**Goal of the exercise**
Each line below from the one containing "blocks 4 and 5." through the one containing "So the cover" should be output exactly as it stands, and no other line should appear.

**Provided records**
■ ■ ■
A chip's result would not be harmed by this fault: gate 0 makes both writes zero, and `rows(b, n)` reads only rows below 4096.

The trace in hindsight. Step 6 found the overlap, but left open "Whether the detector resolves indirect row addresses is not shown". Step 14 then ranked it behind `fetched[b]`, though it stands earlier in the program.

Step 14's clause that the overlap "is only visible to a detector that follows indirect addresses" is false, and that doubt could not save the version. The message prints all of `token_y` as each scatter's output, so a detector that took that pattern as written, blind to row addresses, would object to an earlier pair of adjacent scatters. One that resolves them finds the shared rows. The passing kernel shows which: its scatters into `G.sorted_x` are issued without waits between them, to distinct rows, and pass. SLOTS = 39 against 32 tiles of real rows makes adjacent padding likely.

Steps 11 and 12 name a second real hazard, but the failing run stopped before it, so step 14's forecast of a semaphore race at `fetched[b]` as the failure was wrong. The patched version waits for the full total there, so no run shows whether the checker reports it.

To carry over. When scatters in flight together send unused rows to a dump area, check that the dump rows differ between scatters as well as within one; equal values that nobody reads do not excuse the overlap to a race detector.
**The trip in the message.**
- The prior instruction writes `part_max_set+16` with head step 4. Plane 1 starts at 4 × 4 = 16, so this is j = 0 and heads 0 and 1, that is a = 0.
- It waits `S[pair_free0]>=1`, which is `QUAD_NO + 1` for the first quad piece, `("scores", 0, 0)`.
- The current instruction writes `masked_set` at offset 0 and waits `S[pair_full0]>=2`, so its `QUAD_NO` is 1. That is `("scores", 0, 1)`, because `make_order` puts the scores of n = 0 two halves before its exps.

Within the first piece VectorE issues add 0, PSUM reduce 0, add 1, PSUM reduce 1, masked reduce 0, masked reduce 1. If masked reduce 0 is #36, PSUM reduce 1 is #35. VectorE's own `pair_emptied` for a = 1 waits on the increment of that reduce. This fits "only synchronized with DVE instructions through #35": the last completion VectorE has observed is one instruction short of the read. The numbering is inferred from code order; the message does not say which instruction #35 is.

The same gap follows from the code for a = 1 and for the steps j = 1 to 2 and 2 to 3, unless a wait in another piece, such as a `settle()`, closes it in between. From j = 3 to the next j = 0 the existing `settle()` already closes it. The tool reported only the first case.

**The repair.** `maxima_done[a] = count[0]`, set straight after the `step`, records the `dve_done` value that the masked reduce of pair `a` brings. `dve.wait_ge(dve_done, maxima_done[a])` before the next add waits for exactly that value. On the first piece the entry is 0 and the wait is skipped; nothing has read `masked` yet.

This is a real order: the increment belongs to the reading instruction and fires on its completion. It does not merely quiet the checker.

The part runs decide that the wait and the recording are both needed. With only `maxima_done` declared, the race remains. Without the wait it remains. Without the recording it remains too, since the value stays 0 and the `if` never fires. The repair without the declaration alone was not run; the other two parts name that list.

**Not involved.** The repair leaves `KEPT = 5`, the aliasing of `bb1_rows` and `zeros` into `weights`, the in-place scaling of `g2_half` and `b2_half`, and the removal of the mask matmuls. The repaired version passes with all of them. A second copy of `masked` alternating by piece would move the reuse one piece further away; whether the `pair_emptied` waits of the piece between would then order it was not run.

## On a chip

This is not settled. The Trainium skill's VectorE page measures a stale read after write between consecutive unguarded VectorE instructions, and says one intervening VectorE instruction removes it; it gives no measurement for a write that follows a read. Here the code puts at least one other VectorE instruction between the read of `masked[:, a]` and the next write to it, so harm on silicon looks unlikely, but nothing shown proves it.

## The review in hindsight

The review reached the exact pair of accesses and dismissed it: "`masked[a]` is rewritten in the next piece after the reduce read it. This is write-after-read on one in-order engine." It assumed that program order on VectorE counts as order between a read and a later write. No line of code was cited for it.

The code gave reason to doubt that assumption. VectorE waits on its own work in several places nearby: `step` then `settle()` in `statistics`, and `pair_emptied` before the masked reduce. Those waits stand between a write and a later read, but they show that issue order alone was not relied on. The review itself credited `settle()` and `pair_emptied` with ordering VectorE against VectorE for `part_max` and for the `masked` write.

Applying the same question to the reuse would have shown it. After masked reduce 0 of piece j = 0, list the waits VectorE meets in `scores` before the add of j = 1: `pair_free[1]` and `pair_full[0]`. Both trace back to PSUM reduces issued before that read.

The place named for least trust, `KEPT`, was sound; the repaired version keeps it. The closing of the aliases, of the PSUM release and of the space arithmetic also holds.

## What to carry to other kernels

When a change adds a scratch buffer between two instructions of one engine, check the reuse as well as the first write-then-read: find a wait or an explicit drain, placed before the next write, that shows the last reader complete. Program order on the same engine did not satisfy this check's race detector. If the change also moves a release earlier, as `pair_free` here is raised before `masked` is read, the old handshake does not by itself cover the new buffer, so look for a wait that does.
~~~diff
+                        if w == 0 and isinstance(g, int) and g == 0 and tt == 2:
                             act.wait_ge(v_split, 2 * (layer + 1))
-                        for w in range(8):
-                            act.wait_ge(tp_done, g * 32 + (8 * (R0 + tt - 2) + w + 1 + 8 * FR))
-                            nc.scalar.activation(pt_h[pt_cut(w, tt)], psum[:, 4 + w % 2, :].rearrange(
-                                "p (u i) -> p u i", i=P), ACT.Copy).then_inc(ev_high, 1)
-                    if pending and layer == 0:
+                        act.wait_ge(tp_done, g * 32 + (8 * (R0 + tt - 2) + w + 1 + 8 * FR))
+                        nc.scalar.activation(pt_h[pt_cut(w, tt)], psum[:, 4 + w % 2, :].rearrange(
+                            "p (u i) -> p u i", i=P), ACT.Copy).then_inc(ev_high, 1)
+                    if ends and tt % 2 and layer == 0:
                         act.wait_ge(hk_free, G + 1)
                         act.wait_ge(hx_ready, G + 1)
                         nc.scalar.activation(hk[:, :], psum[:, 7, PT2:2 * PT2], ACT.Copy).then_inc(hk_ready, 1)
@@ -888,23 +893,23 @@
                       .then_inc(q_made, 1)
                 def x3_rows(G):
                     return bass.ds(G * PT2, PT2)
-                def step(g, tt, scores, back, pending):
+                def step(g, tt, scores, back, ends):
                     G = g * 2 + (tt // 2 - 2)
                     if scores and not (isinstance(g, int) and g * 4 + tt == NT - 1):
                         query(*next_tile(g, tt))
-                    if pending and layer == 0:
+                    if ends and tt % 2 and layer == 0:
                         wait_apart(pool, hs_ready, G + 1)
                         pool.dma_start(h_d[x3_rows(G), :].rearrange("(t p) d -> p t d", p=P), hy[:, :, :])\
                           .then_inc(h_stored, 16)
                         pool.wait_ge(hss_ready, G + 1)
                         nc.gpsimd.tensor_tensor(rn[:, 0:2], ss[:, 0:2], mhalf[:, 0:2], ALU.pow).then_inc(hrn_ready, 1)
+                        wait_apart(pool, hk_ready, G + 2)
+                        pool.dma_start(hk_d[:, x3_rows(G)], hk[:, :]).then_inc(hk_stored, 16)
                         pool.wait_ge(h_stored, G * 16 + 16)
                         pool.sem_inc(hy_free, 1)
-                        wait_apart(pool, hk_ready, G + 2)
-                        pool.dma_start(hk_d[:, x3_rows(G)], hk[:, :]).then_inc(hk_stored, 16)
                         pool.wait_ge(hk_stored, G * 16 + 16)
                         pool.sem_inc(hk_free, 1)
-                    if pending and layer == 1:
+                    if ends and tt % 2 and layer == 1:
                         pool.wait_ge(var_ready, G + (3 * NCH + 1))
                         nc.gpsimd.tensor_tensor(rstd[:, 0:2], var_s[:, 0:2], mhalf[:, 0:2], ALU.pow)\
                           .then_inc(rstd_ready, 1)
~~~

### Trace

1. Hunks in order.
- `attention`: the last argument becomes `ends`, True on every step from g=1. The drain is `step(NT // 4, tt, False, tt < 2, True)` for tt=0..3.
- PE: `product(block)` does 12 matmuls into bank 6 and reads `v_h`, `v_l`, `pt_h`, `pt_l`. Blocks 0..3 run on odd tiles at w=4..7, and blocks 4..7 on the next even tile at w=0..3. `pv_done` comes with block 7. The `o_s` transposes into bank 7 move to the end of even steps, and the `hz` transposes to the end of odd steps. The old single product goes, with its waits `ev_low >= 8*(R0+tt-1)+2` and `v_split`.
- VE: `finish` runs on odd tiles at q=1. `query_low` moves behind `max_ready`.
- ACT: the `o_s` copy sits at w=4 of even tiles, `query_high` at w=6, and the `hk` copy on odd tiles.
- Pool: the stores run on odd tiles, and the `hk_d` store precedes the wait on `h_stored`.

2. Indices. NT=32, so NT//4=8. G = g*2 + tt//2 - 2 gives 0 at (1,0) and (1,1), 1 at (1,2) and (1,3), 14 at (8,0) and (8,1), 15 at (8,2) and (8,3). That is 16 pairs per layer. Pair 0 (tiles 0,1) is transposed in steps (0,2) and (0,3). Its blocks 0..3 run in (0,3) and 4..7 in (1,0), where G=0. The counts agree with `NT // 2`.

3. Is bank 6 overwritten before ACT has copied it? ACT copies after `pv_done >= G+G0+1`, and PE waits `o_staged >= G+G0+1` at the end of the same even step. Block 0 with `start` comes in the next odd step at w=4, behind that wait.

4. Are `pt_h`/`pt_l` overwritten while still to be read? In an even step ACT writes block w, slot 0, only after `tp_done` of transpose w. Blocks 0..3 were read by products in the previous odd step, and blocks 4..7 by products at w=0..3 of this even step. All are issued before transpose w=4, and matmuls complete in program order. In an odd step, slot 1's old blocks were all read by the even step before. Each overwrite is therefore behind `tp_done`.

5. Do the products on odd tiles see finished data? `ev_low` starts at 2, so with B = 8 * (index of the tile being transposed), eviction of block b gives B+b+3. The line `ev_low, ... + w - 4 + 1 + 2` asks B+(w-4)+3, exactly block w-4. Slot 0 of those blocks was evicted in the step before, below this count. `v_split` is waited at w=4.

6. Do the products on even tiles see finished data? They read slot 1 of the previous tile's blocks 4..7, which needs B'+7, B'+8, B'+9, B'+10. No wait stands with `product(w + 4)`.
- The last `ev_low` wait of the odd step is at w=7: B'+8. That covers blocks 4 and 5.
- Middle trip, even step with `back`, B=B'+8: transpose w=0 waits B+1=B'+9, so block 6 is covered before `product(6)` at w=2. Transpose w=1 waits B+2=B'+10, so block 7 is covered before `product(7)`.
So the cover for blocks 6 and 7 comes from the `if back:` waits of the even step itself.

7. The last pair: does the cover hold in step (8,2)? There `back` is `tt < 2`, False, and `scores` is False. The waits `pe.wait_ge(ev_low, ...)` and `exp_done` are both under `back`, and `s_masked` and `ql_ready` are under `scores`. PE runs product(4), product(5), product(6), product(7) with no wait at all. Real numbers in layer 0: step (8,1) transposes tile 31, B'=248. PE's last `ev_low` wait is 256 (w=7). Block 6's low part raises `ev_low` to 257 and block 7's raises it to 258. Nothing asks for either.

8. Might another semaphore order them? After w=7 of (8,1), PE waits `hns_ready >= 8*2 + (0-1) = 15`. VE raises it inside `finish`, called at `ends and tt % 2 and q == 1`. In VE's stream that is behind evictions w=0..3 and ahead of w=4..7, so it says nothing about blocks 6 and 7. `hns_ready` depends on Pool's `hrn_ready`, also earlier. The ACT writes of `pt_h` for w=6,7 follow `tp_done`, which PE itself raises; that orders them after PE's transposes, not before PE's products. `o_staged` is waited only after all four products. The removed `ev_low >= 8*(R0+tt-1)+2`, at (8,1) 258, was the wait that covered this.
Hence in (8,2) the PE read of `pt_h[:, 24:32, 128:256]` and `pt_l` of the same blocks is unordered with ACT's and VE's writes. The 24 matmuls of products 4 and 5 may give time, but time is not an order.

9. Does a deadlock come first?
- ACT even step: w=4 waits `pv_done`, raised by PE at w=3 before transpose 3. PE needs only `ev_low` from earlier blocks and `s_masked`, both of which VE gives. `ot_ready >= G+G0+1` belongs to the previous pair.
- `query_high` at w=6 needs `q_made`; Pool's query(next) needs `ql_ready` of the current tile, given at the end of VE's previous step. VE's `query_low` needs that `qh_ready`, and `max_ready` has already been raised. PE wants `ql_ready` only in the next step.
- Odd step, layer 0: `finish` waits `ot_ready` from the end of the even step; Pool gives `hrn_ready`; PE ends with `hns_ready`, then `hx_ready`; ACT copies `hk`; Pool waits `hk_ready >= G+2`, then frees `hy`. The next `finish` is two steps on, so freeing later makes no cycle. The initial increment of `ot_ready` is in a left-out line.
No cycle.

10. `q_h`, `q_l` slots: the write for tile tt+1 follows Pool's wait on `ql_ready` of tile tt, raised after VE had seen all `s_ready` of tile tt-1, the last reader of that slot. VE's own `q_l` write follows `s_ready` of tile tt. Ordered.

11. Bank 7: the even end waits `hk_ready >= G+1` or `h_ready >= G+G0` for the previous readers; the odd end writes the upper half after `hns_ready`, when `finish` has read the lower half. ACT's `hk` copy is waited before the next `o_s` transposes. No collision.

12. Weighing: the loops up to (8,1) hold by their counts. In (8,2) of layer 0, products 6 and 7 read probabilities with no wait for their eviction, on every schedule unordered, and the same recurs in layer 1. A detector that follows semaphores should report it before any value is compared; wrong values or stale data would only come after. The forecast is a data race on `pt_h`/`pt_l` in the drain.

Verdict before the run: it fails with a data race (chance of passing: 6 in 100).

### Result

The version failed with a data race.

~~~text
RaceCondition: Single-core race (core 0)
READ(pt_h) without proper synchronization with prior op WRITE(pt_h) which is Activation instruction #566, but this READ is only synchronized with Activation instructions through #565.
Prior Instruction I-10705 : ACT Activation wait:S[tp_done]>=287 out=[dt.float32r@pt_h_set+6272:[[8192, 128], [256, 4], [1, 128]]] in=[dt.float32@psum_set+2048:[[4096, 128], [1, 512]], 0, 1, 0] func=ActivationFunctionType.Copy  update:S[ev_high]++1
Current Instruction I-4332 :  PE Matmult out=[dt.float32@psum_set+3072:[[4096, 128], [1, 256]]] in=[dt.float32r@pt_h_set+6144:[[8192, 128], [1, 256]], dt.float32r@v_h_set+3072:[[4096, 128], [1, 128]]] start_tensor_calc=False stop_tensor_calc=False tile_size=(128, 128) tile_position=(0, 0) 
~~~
■ ■ ■
**Response area**
- The last `ev_low` wait of the odd step is at w=7: B'+8. That covers blocks 4 and 5.
- Middle trip, even step with `back`, B=B'+8: transpose w=0 waits B+1=B'+9, so block 6 is covered before `product(6)` at w=2. Transpose w=1 waits B+2=B'+10, so block 7 is covered before `product(7)`.
So the cover for blocks 6 and 7 comes from the `if back:` waits of the even step itself.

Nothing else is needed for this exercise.